The above expression says that the probability of $y^{(i)}$ conditioned by $x^{(i)}$ and parameterized by $\theta$ is equal to the function on the left. It’s important to use a semicolon before the $\theta$ because a coma would mean, that the probability of $y^{(i)}$ is conditioned by BOTH $x^{(i)}$ and by $\theta$ . But the vector $\theta$ is just a parameter not a random variable on which the probability is conditioned.

Lets just write out the „hypothesis“ (= prediction function) by the actual definition $h_\theta(x^{(i)})=\theta^T x^{(i)}$ .

P(y^{(i)}|x^{(i)};\theta) = \frac{1}{\sqrt{2\pi}*\sigma}exp\Big(-\frac{(y^{(i)}-\theta^T x^{(i)})^2}{2\sigma^2}\Big)

We now can define a function $L(\theta)$ to being the Likelihood of the parameter $\theta$ based on the product of all probabilities.

L(\theta)=P(\vec{y}|X;\theta)

Notice, that we did use a vector for our output variable and accordingly the Matrix of all the training data X in our probability function.

L(\theta)=\prod_{i=1}^m P(y^{(i)}|x^{(i)};\theta)=\prod_{i=1}^m\frac{1}{\sqrt{2\pi}*\sigma}exp\Big(-\frac{(y^{(i)}-\theta^T x^{(i)})^2}{2\sigma^2}\Big)

Based on our training data we want to fit $\theta$ to achieve the maximum Likelihood.

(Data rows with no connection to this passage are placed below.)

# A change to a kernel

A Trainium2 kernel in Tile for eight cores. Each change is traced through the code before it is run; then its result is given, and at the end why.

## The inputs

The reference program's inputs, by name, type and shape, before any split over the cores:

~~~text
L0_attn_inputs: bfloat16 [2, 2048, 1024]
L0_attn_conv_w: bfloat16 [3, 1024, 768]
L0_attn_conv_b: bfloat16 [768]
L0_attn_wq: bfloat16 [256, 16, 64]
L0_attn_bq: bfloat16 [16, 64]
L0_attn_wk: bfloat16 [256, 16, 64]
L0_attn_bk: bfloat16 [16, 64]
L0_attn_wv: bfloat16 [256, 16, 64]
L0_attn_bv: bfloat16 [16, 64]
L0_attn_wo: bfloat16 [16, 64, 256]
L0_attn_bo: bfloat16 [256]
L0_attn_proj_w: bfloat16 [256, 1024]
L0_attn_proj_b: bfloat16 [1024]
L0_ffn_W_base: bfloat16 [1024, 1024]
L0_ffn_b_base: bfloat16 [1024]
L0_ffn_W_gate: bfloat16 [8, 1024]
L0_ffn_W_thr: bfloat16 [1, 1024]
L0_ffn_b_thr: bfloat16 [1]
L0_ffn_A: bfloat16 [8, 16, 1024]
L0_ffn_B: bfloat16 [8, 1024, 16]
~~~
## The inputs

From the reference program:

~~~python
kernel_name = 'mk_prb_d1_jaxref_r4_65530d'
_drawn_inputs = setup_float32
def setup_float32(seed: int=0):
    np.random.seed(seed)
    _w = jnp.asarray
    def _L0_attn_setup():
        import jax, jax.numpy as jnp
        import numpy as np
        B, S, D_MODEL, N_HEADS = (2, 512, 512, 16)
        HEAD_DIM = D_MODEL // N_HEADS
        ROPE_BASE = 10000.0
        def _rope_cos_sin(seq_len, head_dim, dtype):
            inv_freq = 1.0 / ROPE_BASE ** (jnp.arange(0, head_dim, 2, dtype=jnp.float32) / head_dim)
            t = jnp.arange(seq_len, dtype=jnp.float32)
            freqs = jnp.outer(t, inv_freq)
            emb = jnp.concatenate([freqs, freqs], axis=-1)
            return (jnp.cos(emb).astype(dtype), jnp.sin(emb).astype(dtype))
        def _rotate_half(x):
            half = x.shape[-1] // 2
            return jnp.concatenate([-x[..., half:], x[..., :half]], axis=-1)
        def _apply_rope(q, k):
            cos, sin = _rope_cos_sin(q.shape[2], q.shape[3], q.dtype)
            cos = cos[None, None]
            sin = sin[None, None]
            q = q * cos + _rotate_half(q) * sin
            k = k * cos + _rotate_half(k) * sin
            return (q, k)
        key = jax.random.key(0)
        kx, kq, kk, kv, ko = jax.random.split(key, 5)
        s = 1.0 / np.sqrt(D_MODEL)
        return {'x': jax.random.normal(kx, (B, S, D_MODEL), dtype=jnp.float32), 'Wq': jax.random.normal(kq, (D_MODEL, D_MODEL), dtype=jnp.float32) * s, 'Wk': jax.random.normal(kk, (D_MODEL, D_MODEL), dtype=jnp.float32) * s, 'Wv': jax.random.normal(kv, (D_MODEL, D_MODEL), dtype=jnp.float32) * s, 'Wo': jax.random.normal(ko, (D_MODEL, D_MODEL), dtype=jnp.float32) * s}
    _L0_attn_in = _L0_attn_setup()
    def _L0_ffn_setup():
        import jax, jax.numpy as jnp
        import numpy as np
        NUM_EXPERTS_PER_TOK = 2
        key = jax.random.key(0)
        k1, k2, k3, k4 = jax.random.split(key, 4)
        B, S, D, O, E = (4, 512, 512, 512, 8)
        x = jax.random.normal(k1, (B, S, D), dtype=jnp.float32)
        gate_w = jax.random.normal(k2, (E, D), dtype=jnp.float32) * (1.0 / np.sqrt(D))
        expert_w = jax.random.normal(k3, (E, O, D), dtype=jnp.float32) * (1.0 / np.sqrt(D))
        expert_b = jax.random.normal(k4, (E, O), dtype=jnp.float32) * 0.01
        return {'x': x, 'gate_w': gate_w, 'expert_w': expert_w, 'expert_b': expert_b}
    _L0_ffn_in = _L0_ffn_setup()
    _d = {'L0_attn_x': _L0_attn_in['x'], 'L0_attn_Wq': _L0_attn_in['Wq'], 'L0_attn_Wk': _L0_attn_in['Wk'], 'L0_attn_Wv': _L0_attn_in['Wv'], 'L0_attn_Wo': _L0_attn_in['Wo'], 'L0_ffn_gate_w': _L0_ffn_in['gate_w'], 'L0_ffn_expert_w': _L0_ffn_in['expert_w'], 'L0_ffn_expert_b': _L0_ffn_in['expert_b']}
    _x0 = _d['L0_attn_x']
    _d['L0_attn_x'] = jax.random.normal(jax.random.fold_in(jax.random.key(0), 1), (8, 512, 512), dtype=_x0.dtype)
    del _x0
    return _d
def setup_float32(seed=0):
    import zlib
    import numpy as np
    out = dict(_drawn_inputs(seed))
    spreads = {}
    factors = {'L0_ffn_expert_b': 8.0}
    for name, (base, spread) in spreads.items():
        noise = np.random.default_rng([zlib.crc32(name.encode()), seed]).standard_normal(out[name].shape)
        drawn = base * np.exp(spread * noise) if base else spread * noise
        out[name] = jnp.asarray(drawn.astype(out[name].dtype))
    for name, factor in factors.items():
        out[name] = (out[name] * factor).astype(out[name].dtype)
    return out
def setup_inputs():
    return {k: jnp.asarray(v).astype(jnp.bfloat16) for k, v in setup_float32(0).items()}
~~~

In other words we want to maximize $L(\theta)$ .

Now we can maximize the function or any function which increases as $L(\theta)$ increases such as the logarithm of $L(\theta)$ , $l(\theta)=log L(\theta)$ . This is especially useful since working with logarithms provides some convenience for example when taking the derivative or making use of logarithm rules (like below).

l(\theta)=log L(\theta)=log\prod_{i=1}^m\frac{1}{\sqrt{2\pi}*\sigma}exp\Big(-\frac{(y^{(i)}-\theta^T x^{(i)})^2}{2\sigma^2}\Big)

=\sum_{i=1}^m log \frac{1}{\sqrt{2\pi}*\sigma}exp\Big(-\frac{(y^{(i)}-\theta^T x^{(i)})^2}{2\sigma^2}\Big)

(Above we used the logarithm rule $log(a*b*..) = log(a)+log(b)+...$ )

=\sum_{i=1}^m log \frac{1}{\sqrt{2\pi}*\sigma} + log\Bigg(exp\Big(-\frac{(y^{(i)}-\theta^T x^{(i)})^2}{2\sigma^2}\Big) \Bigg)

As $log \frac{1}{\sqrt{2\pi}*\sigma}$ is just a constant which gets added $m$ times we can bring it in front of the sum. Also logarithm and exp chancel each other out. So we are left with the following:

=m * log\frac{1}{\sqrt{2\pi}*\sigma}+\sum_{i=1}^m-\frac{(y^{(i)}-\theta^T x^{(i)})^2}{2\sigma^2}

The „-“ sign as well as the $\frac{1}{2\sigma^2}$ in our summation are just constant factors, which we can put in front of the summation.

=m * log\frac{1}{\sqrt{2\pi}*\sigma}-\frac{1}{\sigma^2}\frac{1}{2}\sum_{i=1}^m(y^{(i)}-\theta^T x^{(i)})^2

Now if we look at the function, it is clear to say that to maximize the function we have to minimize the sum. If you remember $J(\theta)$ from my second blog post, you will remember that it looks exactly the same as the sum in our log likelihood function. We also tried to minimize it (using the gradient descent algorithm).

J(\theta)=\frac{1}{2}\sum_{i=1}^m(y^{(i)}-\theta^T x^{(i)})^2

To sum up, we showed how the minimization of least squares is just a maximization of our likelihood function assuming the probabilistic distribution of our error values as shown above.